▸ **To do**:
Give a bare count of the lines with "diff" in the material below.

The data Start Marker

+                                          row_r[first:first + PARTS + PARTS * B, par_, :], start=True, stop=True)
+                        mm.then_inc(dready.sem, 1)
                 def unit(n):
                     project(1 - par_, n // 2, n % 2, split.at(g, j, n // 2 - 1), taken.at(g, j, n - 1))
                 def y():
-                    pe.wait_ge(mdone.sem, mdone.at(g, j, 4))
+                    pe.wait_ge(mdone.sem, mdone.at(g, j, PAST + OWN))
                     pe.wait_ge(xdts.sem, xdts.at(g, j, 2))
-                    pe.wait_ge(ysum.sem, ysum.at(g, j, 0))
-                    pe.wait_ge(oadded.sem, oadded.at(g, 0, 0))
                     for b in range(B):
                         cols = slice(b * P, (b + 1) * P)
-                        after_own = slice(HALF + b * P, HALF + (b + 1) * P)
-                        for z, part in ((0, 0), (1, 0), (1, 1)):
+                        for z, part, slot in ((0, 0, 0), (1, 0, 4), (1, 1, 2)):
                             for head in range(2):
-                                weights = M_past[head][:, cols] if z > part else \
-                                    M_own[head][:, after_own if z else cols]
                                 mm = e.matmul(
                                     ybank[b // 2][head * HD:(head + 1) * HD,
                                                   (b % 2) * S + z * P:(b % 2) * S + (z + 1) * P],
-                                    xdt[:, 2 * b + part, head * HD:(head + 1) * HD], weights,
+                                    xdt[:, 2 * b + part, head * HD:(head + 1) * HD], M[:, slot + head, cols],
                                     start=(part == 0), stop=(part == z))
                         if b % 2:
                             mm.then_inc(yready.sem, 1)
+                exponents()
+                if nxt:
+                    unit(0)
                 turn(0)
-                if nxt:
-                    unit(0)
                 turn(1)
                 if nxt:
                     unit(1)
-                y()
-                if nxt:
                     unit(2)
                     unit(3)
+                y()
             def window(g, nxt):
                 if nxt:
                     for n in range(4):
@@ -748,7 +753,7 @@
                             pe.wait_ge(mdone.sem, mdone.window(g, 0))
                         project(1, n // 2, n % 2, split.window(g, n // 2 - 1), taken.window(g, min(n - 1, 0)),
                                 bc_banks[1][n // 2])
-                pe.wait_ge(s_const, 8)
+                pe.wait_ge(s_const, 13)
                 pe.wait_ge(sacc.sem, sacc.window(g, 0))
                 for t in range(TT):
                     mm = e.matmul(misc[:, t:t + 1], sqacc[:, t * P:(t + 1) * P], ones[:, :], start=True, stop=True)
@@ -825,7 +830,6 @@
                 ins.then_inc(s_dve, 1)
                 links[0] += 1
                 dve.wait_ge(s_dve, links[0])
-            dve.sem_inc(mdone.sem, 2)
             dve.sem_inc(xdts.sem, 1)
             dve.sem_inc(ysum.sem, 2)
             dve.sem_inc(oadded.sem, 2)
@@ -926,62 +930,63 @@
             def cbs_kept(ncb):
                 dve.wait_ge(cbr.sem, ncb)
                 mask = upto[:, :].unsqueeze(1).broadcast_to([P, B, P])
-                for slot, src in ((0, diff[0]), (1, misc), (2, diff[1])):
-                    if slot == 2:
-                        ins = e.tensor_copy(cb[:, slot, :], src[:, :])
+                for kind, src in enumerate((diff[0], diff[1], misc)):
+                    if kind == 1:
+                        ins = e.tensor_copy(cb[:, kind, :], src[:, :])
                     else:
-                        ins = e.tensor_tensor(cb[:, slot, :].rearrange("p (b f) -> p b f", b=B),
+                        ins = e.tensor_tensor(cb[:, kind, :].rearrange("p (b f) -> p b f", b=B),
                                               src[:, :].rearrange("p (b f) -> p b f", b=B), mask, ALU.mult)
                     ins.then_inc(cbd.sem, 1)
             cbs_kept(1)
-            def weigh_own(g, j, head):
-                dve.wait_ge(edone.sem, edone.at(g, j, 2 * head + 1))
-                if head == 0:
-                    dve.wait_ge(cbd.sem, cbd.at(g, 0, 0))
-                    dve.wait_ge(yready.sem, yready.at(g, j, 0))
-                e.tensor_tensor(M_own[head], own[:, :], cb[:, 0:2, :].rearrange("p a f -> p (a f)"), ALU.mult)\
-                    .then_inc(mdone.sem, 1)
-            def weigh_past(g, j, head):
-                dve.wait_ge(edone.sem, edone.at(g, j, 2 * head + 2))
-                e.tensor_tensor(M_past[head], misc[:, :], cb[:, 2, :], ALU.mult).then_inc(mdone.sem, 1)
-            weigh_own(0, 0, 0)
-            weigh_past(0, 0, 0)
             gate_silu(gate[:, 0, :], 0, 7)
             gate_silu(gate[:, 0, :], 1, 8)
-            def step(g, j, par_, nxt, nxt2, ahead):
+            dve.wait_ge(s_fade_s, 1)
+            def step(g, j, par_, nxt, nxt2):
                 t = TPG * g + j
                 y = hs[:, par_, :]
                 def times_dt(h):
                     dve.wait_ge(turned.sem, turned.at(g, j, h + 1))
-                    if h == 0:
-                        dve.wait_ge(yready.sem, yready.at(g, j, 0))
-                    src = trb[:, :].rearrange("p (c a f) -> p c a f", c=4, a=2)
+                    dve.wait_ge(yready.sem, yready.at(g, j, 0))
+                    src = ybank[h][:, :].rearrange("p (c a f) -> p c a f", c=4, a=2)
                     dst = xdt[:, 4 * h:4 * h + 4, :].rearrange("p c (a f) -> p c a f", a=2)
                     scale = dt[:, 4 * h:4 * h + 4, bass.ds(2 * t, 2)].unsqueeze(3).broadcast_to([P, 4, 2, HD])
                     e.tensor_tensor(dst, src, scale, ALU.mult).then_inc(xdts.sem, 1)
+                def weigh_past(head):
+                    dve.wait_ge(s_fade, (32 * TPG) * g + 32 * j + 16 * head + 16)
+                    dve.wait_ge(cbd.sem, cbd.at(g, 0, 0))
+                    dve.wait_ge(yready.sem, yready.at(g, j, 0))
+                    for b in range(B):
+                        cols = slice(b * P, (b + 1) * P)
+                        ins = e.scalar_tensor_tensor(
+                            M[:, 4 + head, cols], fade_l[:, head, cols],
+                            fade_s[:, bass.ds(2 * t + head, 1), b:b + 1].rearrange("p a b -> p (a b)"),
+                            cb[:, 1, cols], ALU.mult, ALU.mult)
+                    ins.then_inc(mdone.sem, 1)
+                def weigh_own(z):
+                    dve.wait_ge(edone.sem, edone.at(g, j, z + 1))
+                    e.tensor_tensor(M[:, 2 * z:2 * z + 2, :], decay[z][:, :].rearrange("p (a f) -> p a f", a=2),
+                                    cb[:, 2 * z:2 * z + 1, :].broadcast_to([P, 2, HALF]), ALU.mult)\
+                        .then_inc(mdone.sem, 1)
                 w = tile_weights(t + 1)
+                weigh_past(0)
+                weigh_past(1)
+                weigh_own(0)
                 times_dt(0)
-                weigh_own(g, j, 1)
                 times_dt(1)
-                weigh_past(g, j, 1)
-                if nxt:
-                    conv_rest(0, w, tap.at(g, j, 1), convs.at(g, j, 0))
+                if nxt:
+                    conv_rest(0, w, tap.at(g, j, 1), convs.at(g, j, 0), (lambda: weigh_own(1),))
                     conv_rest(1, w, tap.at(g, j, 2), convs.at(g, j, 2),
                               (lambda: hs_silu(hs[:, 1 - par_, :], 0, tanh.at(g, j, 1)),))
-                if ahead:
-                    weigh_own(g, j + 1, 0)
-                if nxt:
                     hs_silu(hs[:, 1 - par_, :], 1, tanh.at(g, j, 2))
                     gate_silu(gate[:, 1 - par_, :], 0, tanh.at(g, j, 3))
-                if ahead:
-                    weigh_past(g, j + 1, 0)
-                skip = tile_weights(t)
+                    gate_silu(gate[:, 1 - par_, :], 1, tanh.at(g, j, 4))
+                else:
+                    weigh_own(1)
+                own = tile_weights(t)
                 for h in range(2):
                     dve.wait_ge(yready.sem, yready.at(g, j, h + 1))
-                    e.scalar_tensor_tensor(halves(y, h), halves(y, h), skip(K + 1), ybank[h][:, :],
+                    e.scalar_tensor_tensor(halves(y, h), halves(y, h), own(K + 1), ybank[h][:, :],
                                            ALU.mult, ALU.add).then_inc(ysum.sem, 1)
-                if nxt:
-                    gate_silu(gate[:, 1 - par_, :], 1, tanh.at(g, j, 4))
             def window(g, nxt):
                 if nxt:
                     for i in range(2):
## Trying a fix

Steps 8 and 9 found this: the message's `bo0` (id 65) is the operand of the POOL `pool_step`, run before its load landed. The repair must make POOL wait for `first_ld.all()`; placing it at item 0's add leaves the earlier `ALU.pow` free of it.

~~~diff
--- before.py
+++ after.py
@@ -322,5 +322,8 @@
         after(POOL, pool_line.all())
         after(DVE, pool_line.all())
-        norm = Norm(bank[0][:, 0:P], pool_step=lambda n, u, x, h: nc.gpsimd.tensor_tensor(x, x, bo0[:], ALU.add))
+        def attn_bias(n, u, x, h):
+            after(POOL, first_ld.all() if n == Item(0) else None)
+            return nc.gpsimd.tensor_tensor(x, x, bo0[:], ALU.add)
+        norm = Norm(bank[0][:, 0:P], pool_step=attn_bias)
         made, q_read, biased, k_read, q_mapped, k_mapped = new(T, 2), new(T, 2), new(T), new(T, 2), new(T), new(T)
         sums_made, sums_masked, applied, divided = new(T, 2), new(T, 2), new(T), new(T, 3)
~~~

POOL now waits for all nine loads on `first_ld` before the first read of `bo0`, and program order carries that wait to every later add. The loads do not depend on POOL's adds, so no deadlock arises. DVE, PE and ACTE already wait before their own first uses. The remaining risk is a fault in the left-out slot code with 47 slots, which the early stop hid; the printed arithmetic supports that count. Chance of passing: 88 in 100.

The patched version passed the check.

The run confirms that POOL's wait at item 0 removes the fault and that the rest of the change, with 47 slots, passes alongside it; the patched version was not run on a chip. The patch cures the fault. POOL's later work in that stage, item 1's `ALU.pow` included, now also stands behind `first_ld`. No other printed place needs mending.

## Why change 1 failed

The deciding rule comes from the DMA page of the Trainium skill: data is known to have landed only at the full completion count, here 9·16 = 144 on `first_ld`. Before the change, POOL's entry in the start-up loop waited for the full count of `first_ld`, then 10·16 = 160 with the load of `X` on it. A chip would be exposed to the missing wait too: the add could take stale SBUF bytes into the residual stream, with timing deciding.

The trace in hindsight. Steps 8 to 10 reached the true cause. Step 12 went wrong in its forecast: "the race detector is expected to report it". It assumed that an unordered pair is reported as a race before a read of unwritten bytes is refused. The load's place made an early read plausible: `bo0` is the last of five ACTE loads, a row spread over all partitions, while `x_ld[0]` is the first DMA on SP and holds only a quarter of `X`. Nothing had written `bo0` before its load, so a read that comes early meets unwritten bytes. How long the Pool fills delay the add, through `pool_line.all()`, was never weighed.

The data End Marker

▸ **Problem solution**:
3